I know for myself I have been advocating for Human Rights for almost 5 decades. It all started with trying to get a traffic light put at a busy intersection so my schoolmates and I could walk safely to school. As I grew older I realised that the traffic light was something very small. The light was important to us and seem like such a huge win when it turn from red to green and we all could cross the street and go to school. Over the decades huge things have happened. I found myself on the front lines standing for women to have to right to decide their healthcare, efforts made to teach people it is important to understand where life begins. When I began this news blog I knew there were huge things happening out there. The battle over who can purchase a gun and the need to regulate the ownership so that those who would hold hatred in their hearts could not own one and kill the people they. Disasters that tear apart the beloved family home and in many cases would force a child to see things through a more adult lens. Human Right is not a small thing it is an ongoing process to help all of humanity find equality. This fight and struggle for Human Rights is not about tearing the people of privilege down but it is truly about teaching the people of privilege to lift others up. We can no longer stand and allow a group to point out “those people” and exclude them.

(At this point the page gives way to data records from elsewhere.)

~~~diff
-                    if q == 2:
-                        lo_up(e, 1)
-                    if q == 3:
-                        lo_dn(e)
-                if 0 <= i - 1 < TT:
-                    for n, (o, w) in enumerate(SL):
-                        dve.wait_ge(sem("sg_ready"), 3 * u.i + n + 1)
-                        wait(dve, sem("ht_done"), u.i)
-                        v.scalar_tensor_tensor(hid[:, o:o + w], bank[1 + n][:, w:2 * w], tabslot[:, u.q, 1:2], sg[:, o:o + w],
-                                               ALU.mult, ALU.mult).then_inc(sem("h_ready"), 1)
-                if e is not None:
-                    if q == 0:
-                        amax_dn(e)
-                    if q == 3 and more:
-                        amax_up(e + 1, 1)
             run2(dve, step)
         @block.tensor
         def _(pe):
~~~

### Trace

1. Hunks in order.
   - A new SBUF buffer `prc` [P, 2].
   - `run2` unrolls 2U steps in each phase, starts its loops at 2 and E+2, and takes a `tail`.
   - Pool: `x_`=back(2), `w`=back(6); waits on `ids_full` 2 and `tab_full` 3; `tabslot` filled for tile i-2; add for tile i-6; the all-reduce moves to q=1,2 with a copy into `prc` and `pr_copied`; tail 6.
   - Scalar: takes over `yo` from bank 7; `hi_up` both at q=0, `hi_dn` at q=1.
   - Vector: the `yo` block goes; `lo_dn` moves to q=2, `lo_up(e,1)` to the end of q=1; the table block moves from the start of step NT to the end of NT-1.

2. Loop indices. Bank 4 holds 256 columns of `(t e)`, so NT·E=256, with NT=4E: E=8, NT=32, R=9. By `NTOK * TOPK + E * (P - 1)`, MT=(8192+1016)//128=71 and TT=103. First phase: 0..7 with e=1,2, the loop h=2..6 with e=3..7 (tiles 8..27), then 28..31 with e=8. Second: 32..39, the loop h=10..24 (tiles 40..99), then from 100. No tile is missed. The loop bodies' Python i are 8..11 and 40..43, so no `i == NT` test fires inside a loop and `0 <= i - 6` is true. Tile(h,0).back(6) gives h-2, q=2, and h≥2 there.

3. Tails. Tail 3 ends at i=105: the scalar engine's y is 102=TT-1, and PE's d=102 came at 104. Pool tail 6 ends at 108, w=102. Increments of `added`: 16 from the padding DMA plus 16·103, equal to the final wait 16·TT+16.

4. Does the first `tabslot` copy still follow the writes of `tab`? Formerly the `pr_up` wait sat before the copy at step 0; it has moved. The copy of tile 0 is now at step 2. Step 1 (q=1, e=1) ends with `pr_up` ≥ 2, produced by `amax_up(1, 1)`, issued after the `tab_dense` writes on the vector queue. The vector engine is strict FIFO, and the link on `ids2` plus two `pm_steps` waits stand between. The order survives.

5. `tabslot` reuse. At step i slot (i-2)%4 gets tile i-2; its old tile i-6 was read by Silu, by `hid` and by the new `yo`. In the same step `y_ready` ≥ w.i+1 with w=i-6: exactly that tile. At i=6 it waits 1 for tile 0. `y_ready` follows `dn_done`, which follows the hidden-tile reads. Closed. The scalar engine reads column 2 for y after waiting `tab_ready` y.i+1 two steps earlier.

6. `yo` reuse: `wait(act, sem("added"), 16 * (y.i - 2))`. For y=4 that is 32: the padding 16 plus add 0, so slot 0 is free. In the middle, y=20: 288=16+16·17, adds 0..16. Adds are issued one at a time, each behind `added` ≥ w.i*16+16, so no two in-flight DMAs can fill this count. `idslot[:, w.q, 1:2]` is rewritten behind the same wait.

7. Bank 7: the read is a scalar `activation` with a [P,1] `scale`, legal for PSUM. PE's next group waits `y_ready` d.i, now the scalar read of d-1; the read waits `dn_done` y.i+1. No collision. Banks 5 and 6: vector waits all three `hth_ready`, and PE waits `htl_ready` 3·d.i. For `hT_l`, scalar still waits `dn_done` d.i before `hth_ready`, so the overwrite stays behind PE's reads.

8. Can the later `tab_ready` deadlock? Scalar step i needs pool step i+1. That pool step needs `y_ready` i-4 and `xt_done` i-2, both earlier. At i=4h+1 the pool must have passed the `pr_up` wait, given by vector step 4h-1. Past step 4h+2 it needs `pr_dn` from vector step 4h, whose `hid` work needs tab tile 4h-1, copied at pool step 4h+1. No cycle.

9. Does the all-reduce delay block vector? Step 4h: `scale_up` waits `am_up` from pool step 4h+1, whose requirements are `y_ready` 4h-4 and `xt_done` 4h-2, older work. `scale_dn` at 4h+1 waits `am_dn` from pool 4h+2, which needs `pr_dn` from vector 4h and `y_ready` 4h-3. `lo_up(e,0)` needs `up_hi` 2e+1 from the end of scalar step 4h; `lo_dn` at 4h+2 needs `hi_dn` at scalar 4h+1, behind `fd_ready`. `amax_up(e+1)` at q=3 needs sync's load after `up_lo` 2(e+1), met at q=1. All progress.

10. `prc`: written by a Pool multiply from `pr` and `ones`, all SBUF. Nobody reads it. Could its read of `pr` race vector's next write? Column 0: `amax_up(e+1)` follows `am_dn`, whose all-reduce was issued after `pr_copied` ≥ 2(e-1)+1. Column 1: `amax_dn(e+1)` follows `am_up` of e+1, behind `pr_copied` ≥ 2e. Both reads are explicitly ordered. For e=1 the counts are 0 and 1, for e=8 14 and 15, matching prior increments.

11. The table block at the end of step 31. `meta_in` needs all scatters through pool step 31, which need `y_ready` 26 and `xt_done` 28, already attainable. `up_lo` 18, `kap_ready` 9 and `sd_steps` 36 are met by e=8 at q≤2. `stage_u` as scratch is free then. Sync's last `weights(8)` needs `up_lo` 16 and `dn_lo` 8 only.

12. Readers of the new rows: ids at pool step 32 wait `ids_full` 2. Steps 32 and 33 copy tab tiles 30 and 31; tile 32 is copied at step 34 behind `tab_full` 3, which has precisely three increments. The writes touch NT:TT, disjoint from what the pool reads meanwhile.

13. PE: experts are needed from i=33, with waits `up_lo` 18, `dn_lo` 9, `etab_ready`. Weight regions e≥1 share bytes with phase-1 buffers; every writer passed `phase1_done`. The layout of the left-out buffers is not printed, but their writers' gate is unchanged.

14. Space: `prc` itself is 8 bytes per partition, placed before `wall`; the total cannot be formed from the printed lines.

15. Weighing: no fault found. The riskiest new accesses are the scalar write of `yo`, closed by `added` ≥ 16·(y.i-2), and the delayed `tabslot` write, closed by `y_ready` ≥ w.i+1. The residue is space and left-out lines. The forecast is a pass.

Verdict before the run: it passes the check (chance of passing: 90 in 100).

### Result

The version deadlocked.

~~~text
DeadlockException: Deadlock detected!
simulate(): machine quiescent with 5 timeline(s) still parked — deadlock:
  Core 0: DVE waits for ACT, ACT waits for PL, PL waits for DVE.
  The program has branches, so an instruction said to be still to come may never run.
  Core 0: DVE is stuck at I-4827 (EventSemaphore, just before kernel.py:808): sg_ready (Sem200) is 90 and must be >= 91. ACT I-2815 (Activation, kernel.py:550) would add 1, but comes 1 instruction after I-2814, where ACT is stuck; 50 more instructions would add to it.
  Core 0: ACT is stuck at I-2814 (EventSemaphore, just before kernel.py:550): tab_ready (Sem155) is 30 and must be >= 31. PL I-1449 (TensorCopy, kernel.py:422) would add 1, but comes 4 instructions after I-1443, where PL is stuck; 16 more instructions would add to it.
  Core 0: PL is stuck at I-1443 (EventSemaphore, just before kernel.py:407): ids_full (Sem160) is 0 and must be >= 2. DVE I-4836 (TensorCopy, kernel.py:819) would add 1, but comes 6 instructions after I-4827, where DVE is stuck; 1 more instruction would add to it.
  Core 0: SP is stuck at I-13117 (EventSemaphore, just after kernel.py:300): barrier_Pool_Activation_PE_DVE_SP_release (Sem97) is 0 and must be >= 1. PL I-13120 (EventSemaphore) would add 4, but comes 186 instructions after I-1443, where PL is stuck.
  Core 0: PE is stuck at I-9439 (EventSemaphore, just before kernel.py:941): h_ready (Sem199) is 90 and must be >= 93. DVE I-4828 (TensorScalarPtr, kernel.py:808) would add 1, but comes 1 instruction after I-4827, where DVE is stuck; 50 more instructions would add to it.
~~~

We must find ways to allow everyone to sit equally in inclusion.
Human rights for all, still ‘work in progress warns Türk
Convened to mark the third decade of the adoption of the landmark Vienna Declaration and Programme of Action, the symposium aims at highlighting achievements and outlining challenges ahead.
“While there have been massive gains in human rights since the Vienna Declaration, today, all around the world, we are seeing dramatic rollbacks”, he said. “The common language of human rights is our compass to guide us towards progress.”
The global agreement remains a “living document that can guide us today in our ambitions”, the High Commissioner said.
Rolling back rights
From Afghanistan to Ukraine, he said, the world is witnessing pushbacks on rights, a rise in hate speech, shrinking civic space, and a changing geopolitical landscape that has revealed a disturbing trend of deepened divisions within and across countries threatening national cohesion, he warned.
The 21st century has also seen the triple planetary crisis of climate change, biodiversity loss, and pollution alongside digital shifts, including artificial intelligence developments, that are rapidly transforming the world, “moving faster than the regulators who should be setting up careful human rights guardrails to protect us from their dangers”, he said.
Rights foundations
“Today’s emerging human rights challenges will continue to test us,” he said. “It would be naïve to say we can pass all these tests, but it would be dangerous and counter-productive to stop trying.”
Recalling his youth in post-Second World War Austria, he said the “echoes of trauma and of grave human rights violations were palpable”.
The Universal Declaration of Human Rights, which turns 75 this year, was “a powerful unifying force for equality, social progress, justice, and respect” in an era of profound social transformations amid dynamic movements for social justice, feminism, LGBTI rights, anti-apartheid, decolonization, and environmental protection, he said.
When UN Member States adopted the Vienna Declaration in 1993, the agreement had shattered the long-held fallacy that social, economic, and cultural rights have less value than civil and political rights, he said.
The landmark agreement also confirmed the conviction that human rights are universal, indivisible, interdependent, and interrelated, and boldly rejected the view that certain human rights could be considered optional while paving the path for numerous other breakthroughs, from establishing the International Criminal Court, to historical advances on the rights of women, children, and indigenous peoples.
Learning from mistakes
“Anniversaries are arbitrary unless we seize them as meaningful opportunities to reflect on our achievements, learn from our mistakes, and take fearless steps towards progress and transformation,” he said.
“The task before all of us today, this year, and in the future is to apply the Universal Declaration’s visionary words to our current global challenges,” he said, urging all participants to constructively join the symposium with pledges and positive impact stories.
“Restoring faith and certainty in human rights at a time of profound global turmoil is the focus of this symposium, and it must be the focus of our future,” he added.
UN’s call to action
In a video message to mark the anniversary, UN Secretary-General António Guterres said his Call to Action spells out the central role of human rights in addressing the world’s most pressing contemporary challenges.
It also aims at mobilizing the “full weight” of the UN to ensure that all people, everywhere, enjoy their human rights, he stressed.
“As we remember those who worked for the Vienna Declaration and Programme of Action, we pledge to continue the fight to put human rights at the heart of our work, and our world to guarantee freedom, justice and equality for all,” he said.